On Sep 13, 2007, at 2:49 AM, Dizzy wrote:

On Wednesday 12 September 2007 15:45:52 Bill Hoffman wrote:
Jesper Eskilson wrote:
Really you should be using full paths to libraries and not
LINK_DIRECTORIES anyway.


Why not? Is that a general advice about LINK_DIRECTORIES?

Yes, if cmake knows the full path to the library it can handle it much
better.
If you just specify the name of the directory and the library cmake does
not know anything about the library.  But the problem should be the
opposite of the one you are having. It should rebuild less than it should
when link_directories is used.

Sorry to drop in but how portable is this? Right now I too have
some "convenience libraries" (libraries made with add_library but never installed to gather some code and be used from various targets) and to have target_link_libraries() "see" them I set first link_directories() to their locations. I do this because I worry about the portability of full library paths. How do I know what is the full library name on any cmake platform? I supose on mingw/gcc it is always libname.a (for a add_library (name ...)) but probably with msvc there is another name for it (as add_library() does not specify the full name but the "platform independent" name that translates to libname.a and so on) and with target_link_libraries() not using full paths
one also specifies the "platform independent" name of it (just
target_link_libraries(target name) and not
target_link_libraries(target /path/to/libname.a)).

What am I missing? :)

Thanks!

--
Mihai RUSU                                      Email: [EMAIL PROTECTED]
GPG : http://dizzy.roedu.net/dizzy-gpg.txt      WWW: http://dizzy.roedu.net
                        "Linux is obsolete" -- AST


Thinking out of the box, here is one way I solved this problem. Say your first project builds a library Foo. Then install that library in what ever location you want to install it. Then set an environment variable "FOO_ROOT" that points to the top level install directory. So typically you would install things in /usr/local/ (on a unix machine), then "make install" should put libFoo.a in the "lib" directory in /usr/local. That was all part 1.

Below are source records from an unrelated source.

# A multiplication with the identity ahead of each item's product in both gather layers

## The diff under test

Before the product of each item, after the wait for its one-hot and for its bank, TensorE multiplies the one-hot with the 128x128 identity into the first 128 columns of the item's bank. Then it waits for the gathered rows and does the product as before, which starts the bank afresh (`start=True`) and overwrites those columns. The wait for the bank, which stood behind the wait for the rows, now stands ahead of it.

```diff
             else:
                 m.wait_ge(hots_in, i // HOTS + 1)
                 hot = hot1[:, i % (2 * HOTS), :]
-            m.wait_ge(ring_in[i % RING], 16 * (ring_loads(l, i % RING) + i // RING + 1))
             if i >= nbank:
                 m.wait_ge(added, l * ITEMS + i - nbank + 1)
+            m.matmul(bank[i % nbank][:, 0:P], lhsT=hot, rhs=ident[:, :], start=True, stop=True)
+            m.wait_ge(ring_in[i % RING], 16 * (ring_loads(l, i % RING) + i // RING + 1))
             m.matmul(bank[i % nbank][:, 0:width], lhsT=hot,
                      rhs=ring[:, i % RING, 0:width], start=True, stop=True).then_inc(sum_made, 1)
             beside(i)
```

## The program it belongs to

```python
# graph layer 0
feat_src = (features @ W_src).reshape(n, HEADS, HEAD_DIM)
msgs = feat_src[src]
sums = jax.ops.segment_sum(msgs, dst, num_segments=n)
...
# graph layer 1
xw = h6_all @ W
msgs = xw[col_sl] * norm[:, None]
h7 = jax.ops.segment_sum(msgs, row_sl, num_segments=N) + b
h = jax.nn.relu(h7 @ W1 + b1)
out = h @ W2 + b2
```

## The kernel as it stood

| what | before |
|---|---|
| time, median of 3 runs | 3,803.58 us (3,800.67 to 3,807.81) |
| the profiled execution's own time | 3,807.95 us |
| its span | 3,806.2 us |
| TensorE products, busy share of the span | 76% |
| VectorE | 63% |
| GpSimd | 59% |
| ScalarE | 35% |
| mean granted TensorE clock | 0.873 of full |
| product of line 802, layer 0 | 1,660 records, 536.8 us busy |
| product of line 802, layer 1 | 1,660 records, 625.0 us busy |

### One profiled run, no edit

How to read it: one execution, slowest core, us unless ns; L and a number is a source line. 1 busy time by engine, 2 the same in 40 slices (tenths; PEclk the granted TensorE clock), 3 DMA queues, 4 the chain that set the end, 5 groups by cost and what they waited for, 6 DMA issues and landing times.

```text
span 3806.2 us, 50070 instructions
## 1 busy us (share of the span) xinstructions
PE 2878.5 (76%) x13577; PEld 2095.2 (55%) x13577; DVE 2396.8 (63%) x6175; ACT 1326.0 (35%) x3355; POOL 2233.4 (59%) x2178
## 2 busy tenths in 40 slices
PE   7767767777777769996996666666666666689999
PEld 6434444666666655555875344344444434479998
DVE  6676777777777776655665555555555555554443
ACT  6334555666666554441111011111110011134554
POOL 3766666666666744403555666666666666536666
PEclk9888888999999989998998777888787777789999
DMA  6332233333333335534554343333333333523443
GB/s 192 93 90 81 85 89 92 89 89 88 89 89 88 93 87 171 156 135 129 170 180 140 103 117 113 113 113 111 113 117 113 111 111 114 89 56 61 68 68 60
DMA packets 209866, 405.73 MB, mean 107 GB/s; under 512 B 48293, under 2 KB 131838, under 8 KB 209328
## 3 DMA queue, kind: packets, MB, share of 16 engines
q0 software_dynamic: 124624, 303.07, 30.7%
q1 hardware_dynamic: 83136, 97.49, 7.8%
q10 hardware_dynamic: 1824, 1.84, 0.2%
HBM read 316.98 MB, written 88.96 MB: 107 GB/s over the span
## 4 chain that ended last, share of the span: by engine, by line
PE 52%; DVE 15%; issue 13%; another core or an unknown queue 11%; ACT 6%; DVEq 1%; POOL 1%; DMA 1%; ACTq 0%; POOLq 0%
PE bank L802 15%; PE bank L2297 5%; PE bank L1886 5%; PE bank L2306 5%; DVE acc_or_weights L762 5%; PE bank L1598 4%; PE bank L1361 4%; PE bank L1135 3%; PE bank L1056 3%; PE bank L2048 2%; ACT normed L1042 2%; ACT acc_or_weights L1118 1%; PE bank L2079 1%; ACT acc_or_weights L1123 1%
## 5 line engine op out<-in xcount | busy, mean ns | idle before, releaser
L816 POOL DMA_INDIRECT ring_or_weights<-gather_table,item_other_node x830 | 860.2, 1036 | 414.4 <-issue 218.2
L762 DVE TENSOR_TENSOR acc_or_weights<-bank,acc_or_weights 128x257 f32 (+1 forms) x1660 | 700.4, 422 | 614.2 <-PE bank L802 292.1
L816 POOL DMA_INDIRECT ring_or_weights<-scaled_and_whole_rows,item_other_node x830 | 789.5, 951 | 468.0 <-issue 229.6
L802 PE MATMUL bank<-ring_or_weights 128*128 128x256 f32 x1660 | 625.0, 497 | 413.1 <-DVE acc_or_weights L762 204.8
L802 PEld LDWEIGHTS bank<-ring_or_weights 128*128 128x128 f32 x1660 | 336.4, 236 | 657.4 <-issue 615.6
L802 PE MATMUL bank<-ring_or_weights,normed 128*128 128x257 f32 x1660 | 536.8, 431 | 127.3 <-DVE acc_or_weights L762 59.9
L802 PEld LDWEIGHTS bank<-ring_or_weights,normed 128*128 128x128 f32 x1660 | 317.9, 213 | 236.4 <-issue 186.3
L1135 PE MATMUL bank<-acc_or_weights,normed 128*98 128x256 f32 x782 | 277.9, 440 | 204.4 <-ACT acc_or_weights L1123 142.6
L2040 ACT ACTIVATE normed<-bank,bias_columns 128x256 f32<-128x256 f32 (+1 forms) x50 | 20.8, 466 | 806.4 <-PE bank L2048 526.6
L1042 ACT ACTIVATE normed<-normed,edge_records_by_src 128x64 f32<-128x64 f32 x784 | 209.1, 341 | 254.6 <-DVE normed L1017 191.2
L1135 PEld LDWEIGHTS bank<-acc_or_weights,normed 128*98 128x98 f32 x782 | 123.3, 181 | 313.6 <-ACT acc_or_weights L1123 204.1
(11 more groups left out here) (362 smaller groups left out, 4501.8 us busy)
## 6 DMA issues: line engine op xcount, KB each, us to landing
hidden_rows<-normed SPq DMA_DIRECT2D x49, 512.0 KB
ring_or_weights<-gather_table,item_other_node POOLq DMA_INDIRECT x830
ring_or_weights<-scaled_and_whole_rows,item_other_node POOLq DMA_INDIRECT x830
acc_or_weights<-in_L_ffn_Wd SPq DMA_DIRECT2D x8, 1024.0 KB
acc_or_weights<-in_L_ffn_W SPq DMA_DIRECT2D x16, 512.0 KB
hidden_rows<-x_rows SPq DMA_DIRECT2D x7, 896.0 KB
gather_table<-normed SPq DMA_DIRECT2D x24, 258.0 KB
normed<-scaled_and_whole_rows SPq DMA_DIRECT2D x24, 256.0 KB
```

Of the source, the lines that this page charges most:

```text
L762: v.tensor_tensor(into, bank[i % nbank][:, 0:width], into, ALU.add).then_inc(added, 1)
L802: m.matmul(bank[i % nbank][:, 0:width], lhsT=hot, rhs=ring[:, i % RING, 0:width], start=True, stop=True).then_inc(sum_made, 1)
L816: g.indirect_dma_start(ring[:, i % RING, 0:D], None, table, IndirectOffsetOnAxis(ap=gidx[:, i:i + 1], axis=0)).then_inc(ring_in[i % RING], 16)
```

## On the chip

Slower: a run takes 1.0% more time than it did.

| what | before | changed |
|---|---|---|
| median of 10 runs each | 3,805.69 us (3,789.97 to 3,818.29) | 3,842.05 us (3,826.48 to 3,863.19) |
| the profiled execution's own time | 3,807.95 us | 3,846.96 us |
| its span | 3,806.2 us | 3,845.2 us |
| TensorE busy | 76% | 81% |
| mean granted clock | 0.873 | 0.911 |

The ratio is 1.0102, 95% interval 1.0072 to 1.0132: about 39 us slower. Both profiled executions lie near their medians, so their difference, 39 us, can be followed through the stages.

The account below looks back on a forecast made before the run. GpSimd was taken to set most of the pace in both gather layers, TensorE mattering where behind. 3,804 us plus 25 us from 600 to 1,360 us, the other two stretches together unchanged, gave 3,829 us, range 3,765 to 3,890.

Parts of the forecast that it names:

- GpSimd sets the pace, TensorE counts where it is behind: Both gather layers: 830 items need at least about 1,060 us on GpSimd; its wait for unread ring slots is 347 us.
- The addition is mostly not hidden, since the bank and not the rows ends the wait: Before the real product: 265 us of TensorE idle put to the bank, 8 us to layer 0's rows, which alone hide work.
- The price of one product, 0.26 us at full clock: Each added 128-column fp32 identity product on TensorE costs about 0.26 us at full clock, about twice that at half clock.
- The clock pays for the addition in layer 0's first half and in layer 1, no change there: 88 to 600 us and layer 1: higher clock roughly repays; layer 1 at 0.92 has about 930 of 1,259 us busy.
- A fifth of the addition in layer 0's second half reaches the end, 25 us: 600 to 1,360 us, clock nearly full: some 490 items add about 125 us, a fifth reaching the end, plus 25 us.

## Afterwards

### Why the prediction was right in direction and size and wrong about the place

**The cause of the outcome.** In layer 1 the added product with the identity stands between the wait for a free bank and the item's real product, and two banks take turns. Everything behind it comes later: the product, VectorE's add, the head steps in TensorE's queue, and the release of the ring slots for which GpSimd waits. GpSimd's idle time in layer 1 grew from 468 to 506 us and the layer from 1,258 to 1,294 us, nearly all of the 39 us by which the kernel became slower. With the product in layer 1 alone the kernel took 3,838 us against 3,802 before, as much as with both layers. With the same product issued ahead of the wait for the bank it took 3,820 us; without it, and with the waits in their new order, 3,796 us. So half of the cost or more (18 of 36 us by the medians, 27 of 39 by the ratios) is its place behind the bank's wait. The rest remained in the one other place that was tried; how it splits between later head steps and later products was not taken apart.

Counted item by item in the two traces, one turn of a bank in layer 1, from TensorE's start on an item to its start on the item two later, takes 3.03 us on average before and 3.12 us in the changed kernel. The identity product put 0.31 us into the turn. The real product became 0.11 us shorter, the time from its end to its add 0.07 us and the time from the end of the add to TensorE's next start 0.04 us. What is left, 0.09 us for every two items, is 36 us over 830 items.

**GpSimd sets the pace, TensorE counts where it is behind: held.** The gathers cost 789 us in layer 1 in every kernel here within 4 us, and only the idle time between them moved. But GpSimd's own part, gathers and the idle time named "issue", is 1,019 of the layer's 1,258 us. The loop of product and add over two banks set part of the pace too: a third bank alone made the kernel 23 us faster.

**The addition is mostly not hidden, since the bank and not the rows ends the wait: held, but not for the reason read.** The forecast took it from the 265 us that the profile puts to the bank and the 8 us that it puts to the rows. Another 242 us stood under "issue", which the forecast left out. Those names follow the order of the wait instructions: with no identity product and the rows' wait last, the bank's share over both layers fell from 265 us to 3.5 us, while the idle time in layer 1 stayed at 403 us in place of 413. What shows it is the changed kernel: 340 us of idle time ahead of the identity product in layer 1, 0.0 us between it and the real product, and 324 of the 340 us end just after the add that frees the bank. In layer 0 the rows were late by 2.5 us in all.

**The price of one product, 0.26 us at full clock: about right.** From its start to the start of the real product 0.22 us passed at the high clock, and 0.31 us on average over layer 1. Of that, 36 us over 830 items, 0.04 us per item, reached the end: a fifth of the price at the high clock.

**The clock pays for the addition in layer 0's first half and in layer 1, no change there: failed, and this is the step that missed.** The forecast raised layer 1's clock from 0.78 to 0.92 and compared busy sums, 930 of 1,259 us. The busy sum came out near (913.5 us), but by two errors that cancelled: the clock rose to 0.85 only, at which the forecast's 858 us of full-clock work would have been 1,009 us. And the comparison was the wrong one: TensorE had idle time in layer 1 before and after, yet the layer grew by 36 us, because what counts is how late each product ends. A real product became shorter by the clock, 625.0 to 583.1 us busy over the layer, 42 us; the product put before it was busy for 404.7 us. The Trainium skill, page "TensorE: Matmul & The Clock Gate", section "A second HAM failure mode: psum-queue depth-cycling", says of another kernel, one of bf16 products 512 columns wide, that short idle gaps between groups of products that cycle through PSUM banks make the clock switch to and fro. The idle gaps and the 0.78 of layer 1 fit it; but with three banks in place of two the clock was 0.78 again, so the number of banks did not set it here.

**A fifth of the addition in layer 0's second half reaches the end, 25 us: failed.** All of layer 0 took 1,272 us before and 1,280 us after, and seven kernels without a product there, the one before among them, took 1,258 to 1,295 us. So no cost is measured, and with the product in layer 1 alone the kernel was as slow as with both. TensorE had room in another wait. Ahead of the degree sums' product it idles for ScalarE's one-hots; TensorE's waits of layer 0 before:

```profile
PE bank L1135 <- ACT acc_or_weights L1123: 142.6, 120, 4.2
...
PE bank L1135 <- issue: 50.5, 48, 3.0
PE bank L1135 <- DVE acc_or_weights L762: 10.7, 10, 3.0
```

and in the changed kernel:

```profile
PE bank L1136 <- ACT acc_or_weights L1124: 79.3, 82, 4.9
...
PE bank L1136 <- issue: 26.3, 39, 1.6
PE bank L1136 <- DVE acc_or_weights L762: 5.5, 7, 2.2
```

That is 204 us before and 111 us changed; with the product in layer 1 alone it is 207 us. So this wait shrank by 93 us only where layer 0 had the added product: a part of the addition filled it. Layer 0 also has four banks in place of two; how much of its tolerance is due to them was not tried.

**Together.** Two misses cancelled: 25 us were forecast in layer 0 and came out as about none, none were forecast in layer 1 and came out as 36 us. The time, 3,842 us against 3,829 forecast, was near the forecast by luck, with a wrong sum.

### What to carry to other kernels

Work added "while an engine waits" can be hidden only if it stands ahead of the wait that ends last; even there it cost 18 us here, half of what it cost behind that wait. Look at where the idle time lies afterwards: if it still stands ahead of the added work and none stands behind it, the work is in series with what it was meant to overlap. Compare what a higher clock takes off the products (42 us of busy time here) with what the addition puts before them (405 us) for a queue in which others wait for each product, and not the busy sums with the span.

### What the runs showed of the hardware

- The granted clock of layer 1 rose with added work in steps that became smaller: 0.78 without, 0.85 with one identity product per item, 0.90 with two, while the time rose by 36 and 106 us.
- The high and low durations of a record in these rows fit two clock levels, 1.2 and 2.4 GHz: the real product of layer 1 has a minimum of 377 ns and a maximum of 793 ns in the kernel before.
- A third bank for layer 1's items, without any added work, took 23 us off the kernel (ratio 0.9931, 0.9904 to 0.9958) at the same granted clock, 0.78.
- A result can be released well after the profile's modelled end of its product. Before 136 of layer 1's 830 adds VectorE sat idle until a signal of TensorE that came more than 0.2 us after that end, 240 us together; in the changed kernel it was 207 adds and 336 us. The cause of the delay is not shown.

Next, in your 2nd project that depends on the Foo you need to add some things into your cmakelists.txt file:
#---------------------------------
#  This will set FOO_LIB_DIR to the environment variable set by the user
IF ( NOT FOO_LIB_DIR )
   SET(FOO_LIB_DIR "$ENV{FOO_ROOT}/lib" )
ENDIF ( NOT FOO_LIB_DIR )
# --- If the user does NOT have the environment variable set then default to the current build directory
IF ( NOT FOO_LIB_DIR )
  SET(FOO_LIB_DIR  ${PROJECT_BINARY_DIR}/Bin )
ENDIF ( NOT FOO_LIB_DIR )

# ------------ Find Foo Library  ----------------------
# FOO_LIB will show up in ccmake/cmakesetup with the platform specific path if the following is found. # Otherwise the user can manually find the library in ccmake/ cmakesetup and the FOO_LIB variable will # be set appropriately. You can also specify other directories to look in. Cmake has some default locations
# that it will look in when trying to find the library.
FIND_LIBRARY(FOO_LIB Foo
        ${FOO_LIB_DIR}
)

#--- Lastly Compile and link your executable ---------------------
ADD_EXECUTABLE( MyExecutable  ${MySrcs} )
TARGET_LINK_LIBRARIES( MyExecutable ${FOO_LIB} )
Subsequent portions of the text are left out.